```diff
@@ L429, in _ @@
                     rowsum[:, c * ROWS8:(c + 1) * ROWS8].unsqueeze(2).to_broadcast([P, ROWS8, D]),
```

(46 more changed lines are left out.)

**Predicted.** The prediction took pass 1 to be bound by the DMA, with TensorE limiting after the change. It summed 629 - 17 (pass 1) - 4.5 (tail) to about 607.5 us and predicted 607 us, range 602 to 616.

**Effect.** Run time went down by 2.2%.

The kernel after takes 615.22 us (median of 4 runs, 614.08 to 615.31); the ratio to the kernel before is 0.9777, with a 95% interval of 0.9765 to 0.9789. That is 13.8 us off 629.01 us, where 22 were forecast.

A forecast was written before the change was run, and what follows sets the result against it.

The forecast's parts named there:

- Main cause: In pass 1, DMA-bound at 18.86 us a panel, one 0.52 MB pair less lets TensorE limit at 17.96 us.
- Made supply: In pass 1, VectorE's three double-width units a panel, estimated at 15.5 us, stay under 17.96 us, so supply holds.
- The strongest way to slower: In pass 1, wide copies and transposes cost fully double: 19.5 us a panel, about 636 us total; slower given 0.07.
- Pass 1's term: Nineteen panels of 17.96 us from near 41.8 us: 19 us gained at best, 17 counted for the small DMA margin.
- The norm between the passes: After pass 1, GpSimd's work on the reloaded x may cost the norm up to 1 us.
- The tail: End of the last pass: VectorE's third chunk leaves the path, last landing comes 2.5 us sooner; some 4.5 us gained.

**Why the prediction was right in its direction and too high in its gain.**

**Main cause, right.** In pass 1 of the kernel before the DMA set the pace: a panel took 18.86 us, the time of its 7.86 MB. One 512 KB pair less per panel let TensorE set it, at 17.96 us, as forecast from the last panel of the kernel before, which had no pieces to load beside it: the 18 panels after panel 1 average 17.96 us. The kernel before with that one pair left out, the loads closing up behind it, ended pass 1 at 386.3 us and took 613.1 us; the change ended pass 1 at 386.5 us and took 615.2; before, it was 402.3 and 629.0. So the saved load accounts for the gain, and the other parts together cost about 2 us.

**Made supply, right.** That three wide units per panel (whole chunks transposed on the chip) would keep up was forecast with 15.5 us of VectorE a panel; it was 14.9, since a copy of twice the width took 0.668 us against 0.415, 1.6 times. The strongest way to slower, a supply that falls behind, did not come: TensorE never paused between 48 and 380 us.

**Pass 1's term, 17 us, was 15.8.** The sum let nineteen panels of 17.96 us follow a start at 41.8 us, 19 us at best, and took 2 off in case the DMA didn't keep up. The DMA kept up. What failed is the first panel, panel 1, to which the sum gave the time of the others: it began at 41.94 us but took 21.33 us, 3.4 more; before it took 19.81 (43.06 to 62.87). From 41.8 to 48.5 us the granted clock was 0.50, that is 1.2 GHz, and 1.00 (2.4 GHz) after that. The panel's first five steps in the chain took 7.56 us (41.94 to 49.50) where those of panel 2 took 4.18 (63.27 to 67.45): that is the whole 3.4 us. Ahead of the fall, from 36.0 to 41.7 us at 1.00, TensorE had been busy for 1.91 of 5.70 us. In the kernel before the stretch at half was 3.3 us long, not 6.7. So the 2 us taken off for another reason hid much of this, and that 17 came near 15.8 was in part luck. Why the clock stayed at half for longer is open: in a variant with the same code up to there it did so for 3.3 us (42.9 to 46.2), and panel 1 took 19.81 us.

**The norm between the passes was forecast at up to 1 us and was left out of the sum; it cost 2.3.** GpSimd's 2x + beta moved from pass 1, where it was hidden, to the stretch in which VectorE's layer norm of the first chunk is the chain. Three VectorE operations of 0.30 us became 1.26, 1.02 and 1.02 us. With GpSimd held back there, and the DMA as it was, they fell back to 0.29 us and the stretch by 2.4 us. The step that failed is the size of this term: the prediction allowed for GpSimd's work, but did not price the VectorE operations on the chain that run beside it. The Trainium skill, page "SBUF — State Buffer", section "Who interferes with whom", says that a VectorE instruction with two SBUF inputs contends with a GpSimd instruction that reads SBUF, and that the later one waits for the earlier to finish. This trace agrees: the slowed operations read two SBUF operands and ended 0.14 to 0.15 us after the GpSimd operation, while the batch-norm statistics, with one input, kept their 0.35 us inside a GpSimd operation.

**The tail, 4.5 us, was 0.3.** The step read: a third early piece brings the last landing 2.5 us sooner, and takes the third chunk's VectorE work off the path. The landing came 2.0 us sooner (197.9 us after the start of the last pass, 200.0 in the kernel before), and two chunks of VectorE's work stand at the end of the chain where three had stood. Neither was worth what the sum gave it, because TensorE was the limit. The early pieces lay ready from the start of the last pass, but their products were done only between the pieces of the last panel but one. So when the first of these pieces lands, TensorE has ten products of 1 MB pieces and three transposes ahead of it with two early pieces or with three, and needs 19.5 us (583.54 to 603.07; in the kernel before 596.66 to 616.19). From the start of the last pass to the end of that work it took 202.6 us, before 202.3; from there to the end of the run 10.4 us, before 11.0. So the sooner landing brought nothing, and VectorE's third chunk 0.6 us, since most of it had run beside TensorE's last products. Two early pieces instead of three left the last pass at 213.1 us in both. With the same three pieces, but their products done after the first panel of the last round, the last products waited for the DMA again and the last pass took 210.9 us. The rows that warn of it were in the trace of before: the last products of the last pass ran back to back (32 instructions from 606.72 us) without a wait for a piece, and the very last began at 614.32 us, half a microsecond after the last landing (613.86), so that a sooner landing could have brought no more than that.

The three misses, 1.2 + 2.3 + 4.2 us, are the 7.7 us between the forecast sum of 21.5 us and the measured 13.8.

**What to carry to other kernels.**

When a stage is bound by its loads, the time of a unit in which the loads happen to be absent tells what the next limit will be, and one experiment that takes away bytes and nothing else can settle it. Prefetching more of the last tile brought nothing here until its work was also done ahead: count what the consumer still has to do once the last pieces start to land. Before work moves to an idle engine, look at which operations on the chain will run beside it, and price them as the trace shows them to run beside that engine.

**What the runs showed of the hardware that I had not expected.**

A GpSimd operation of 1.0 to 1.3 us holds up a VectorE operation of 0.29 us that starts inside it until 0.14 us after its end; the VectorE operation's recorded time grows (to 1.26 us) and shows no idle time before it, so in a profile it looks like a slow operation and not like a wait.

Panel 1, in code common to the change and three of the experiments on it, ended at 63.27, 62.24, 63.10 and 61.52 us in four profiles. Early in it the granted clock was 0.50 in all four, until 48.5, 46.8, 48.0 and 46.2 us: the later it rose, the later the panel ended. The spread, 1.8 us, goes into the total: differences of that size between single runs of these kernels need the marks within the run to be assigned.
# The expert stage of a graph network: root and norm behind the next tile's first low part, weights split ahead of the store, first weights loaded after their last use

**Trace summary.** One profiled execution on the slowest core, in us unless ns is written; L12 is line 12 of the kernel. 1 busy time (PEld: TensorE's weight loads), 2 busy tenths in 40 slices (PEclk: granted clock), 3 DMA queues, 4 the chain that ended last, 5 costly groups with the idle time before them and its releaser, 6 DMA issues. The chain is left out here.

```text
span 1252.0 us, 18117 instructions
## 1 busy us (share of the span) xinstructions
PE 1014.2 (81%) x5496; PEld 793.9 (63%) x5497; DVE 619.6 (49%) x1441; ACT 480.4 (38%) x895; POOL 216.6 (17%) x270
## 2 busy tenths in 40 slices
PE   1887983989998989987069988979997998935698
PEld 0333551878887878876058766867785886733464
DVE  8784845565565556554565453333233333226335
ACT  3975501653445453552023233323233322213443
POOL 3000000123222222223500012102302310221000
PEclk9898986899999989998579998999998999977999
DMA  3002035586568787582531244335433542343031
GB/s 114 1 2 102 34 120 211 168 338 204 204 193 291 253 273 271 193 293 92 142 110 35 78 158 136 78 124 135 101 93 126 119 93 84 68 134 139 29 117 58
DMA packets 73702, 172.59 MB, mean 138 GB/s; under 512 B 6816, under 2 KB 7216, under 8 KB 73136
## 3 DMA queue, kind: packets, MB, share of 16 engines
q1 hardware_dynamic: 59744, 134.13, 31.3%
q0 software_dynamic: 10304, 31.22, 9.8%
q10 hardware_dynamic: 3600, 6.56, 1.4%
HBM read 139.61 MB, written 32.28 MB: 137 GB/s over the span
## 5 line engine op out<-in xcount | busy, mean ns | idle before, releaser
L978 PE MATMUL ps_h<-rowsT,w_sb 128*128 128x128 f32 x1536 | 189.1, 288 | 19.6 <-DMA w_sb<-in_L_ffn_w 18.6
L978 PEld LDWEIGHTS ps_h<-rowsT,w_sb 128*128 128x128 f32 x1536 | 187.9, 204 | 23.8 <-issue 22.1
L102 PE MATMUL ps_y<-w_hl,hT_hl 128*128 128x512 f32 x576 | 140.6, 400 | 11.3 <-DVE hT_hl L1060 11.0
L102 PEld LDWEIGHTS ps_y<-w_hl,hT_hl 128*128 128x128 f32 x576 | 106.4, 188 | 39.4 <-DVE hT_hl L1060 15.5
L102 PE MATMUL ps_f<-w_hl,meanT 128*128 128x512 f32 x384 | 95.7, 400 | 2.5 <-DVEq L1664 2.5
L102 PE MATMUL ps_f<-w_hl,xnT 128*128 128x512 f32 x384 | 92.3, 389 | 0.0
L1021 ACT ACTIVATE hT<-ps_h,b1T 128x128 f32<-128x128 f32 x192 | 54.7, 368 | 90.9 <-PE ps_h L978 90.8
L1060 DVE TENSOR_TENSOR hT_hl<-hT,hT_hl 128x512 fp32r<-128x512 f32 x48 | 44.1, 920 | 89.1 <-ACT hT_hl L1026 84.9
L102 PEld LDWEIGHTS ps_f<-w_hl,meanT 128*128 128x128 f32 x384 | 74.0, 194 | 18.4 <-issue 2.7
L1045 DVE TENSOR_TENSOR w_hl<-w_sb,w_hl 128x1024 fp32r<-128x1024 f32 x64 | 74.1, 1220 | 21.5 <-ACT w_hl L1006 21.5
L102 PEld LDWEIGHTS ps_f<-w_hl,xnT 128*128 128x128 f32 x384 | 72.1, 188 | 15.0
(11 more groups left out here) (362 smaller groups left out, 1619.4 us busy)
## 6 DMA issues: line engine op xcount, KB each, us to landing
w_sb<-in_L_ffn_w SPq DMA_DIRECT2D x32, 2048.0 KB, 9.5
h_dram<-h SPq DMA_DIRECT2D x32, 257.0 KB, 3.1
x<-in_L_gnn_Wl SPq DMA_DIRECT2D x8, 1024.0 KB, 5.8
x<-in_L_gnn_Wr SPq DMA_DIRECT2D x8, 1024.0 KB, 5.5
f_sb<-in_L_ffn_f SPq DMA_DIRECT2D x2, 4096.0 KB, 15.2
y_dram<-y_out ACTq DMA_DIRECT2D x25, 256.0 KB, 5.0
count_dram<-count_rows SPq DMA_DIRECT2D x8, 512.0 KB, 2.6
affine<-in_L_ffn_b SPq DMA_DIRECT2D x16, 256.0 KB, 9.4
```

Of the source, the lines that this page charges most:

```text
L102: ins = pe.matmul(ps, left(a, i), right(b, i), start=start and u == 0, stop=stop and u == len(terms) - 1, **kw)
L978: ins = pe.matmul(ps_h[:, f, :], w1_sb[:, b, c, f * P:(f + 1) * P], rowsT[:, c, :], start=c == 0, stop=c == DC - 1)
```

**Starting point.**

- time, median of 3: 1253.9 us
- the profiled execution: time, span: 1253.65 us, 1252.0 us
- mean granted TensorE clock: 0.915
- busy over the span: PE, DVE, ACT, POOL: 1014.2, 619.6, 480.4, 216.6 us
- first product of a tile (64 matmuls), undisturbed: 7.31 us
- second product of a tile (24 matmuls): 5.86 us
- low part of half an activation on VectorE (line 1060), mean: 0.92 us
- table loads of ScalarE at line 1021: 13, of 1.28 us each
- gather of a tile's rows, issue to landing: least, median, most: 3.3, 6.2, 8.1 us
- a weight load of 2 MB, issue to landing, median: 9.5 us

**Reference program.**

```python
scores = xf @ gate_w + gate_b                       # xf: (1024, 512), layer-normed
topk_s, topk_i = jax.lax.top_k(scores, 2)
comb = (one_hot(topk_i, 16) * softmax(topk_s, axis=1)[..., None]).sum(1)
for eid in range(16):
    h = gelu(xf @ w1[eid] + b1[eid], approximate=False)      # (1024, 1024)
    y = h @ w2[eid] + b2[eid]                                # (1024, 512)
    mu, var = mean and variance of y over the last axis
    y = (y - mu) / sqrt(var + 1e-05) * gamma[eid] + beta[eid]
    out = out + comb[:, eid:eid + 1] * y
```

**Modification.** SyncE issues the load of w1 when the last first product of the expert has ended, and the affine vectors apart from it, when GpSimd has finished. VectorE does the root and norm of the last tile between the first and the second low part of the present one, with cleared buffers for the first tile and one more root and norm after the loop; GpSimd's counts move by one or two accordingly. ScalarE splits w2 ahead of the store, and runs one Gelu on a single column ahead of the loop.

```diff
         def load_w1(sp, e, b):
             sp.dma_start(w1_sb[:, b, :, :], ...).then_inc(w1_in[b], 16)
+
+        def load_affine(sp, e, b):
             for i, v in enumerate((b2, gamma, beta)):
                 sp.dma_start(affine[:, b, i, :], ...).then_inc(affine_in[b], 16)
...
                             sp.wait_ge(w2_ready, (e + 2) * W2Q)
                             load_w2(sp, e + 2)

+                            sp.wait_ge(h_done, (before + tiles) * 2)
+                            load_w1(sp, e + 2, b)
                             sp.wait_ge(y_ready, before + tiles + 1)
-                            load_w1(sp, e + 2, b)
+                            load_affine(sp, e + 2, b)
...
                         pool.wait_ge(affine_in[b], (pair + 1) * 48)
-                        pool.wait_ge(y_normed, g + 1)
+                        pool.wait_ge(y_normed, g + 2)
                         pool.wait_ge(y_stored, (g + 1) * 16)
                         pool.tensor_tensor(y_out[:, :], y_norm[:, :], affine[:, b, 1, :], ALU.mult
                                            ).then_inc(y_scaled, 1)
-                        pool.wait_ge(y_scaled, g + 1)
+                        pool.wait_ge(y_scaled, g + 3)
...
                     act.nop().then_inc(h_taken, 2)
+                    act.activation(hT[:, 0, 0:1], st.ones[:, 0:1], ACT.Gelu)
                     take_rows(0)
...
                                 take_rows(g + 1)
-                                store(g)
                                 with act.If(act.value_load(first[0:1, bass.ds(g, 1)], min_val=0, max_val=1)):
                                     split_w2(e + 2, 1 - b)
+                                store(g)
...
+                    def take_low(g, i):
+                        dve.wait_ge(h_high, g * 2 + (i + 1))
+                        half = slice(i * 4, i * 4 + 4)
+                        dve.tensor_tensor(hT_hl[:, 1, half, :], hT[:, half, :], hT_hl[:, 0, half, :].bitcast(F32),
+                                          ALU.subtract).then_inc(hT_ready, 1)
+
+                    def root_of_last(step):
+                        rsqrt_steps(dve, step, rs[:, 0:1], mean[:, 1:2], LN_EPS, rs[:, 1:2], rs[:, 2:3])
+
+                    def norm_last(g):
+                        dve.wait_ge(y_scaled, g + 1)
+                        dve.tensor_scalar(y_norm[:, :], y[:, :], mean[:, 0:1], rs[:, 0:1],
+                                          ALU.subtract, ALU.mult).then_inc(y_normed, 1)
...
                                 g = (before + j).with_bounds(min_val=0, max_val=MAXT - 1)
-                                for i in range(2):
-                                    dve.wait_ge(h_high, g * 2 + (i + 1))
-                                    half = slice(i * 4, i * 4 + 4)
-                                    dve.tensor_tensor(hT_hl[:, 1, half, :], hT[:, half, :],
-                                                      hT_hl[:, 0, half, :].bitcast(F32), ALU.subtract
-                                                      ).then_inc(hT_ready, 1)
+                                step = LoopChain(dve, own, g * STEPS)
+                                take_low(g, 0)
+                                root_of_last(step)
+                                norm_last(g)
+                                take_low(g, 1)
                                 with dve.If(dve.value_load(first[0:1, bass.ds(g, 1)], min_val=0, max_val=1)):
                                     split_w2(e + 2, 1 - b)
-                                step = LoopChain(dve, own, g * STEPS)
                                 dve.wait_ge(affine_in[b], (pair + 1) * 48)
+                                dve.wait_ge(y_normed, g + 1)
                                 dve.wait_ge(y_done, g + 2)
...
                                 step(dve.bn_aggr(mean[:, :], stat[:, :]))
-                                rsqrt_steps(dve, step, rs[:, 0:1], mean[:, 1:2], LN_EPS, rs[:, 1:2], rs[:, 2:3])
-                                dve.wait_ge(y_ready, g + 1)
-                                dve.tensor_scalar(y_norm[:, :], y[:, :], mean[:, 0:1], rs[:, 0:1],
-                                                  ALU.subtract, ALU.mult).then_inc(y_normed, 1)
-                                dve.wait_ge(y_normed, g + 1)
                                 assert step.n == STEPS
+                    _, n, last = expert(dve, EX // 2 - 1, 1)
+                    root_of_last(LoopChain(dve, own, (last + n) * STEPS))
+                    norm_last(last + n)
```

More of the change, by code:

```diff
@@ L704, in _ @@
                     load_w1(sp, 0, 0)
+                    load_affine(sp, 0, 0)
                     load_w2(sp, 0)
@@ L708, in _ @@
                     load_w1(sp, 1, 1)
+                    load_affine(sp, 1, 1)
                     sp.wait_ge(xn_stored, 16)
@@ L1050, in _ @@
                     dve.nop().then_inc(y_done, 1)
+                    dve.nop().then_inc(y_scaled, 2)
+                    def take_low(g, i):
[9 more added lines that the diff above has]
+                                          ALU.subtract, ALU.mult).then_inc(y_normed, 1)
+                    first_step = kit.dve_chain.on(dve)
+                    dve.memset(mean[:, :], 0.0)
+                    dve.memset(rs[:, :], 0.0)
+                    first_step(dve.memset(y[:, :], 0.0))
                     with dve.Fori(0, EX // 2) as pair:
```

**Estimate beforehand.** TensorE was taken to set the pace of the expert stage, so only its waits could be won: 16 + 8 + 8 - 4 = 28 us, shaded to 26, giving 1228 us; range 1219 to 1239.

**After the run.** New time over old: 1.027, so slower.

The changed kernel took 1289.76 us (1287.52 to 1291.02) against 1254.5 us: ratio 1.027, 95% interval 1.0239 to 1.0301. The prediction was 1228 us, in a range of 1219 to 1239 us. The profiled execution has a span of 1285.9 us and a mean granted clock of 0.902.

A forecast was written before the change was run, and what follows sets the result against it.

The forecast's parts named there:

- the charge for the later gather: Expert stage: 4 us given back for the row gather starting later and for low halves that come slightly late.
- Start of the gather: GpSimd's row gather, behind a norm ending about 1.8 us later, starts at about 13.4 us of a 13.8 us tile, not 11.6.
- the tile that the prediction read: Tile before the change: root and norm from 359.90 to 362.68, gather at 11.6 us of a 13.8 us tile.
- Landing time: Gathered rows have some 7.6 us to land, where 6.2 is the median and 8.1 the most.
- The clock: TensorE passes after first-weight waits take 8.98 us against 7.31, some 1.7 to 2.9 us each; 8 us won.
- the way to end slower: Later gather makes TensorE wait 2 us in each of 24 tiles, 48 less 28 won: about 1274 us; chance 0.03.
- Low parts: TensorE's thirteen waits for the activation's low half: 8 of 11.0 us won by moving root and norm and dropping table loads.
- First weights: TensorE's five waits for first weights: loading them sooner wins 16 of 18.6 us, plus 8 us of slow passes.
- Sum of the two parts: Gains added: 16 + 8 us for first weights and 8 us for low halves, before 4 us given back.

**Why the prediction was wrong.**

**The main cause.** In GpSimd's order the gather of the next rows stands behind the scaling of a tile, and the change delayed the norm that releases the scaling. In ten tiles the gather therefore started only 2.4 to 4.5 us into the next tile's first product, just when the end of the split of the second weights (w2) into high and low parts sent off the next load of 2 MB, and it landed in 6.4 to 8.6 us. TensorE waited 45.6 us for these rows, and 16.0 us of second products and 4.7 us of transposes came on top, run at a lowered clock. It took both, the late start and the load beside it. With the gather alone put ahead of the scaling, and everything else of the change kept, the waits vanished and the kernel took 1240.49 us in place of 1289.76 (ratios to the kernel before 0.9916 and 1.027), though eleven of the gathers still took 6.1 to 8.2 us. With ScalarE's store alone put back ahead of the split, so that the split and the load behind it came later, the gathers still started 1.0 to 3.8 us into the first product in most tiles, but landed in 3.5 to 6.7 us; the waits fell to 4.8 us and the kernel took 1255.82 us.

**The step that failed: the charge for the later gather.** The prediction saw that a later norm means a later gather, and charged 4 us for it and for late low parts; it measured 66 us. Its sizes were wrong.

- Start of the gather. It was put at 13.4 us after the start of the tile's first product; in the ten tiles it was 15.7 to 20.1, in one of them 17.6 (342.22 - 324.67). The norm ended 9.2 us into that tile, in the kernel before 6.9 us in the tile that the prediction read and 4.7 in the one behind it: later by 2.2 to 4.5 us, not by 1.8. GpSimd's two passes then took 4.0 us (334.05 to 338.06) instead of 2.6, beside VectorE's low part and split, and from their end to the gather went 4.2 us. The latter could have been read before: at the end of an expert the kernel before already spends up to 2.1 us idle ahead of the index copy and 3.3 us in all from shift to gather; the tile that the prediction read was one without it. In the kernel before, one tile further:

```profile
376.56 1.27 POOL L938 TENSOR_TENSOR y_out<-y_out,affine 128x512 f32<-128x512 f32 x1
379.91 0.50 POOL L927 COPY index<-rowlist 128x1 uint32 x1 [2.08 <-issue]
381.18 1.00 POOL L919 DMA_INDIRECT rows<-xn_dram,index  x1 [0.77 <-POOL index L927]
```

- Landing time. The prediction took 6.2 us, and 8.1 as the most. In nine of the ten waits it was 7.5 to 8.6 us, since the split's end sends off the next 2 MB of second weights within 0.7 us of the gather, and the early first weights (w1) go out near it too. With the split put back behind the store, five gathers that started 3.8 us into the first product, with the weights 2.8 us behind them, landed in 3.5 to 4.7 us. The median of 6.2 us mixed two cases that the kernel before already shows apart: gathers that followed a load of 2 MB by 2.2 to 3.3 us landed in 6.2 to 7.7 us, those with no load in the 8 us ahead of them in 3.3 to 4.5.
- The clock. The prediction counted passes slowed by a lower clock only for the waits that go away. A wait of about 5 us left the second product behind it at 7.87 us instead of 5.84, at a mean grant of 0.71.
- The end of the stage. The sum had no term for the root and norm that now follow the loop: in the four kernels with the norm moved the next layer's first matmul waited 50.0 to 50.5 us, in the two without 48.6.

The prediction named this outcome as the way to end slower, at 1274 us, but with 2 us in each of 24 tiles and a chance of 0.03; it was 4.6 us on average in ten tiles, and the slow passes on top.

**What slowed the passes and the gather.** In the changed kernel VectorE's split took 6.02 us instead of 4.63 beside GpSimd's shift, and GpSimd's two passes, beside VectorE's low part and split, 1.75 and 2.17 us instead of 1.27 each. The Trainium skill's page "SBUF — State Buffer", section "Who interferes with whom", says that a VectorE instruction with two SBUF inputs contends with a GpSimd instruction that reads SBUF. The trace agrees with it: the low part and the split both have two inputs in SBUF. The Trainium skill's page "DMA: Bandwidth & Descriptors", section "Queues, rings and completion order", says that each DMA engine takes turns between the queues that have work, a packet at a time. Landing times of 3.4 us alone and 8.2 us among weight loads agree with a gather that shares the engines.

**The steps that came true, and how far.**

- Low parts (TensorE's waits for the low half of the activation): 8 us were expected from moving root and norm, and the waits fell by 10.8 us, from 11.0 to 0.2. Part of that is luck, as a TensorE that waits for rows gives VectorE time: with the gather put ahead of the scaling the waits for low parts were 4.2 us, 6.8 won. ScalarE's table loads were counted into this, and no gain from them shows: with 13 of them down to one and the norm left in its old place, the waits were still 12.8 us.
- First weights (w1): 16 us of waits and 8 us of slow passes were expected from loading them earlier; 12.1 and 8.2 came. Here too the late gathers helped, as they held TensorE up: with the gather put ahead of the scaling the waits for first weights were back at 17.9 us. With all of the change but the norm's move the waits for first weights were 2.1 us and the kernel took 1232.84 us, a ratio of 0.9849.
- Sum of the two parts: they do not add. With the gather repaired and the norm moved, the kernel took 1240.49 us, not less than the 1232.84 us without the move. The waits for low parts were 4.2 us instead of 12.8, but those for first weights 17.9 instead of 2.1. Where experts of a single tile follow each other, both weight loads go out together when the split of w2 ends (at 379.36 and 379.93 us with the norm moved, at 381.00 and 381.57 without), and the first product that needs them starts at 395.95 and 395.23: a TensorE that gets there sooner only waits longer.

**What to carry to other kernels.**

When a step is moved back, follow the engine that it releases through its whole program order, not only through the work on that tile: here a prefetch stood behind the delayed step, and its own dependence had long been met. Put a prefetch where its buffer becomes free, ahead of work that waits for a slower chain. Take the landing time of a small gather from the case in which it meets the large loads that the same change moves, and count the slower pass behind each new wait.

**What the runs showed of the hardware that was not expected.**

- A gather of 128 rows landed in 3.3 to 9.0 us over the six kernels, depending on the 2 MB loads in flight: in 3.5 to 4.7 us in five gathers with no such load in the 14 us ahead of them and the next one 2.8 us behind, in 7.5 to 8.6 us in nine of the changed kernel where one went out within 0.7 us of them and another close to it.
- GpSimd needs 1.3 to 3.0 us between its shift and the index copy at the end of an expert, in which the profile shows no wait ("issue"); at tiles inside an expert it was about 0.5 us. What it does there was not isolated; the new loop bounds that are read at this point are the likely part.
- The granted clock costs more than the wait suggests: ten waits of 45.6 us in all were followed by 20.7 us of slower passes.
──────
▸ **Task to complete**
Reproduce the listing above exactly as far as the line with "- The tail: End", that line included.

▸ **Reply to the task**
```diff
@@ L429, in _ @@
                     rowsum[:, c * ROWS8:(c + 1) * ROWS8].unsqueeze(2).to_broadcast([P, ROWS8, D]),
```

(46 more changed lines are left out.)

**Predicted.** The prediction took pass 1 to be bound by the DMA, with TensorE limiting after the change. It summed 629 - 17 (pass 1) - 4.5 (tail) to about 607.5 us and predicted 607 us, range 602 to 616.

**Effect.** Run time went down by 2.2%.

The kernel after takes 615.22 us (median of 4 runs, 614.08 to 615.31); the ratio to the kernel before is 0.9777, with a 95% interval of 0.9765 to 0.9789. That is 13.8 us off 629.01 us, where 22 were forecast.

A forecast was written before the change was run, and what follows sets the result against it.

The forecast's parts named there:

- Main cause: In pass 1, DMA-bound at 18.86 us a panel, one 0.52 MB pair less lets TensorE limit at 17.96 us.
- Made supply: In pass 1, VectorE's three double-width units a panel, estimated at 15.5 us, stay under 17.96 us, so supply holds.
- The strongest way to slower: In pass 1, wide copies and transposes cost fully double: 19.5 us a panel, about 636 us total; slower given 0.07.
- Pass 1's term: Nineteen panels of 17.96 us from near 41.8 us: 19 us gained at best, 17 counted for the small DMA margin.
- The norm between the passes: After pass 1, GpSimd's work on the reloaded x may cost the norm up to 1 us.
- The tail: End of the last pass: VectorE's third chunk leaves the path, last landing comes 2.5 us sooner; some 4.5 us gained.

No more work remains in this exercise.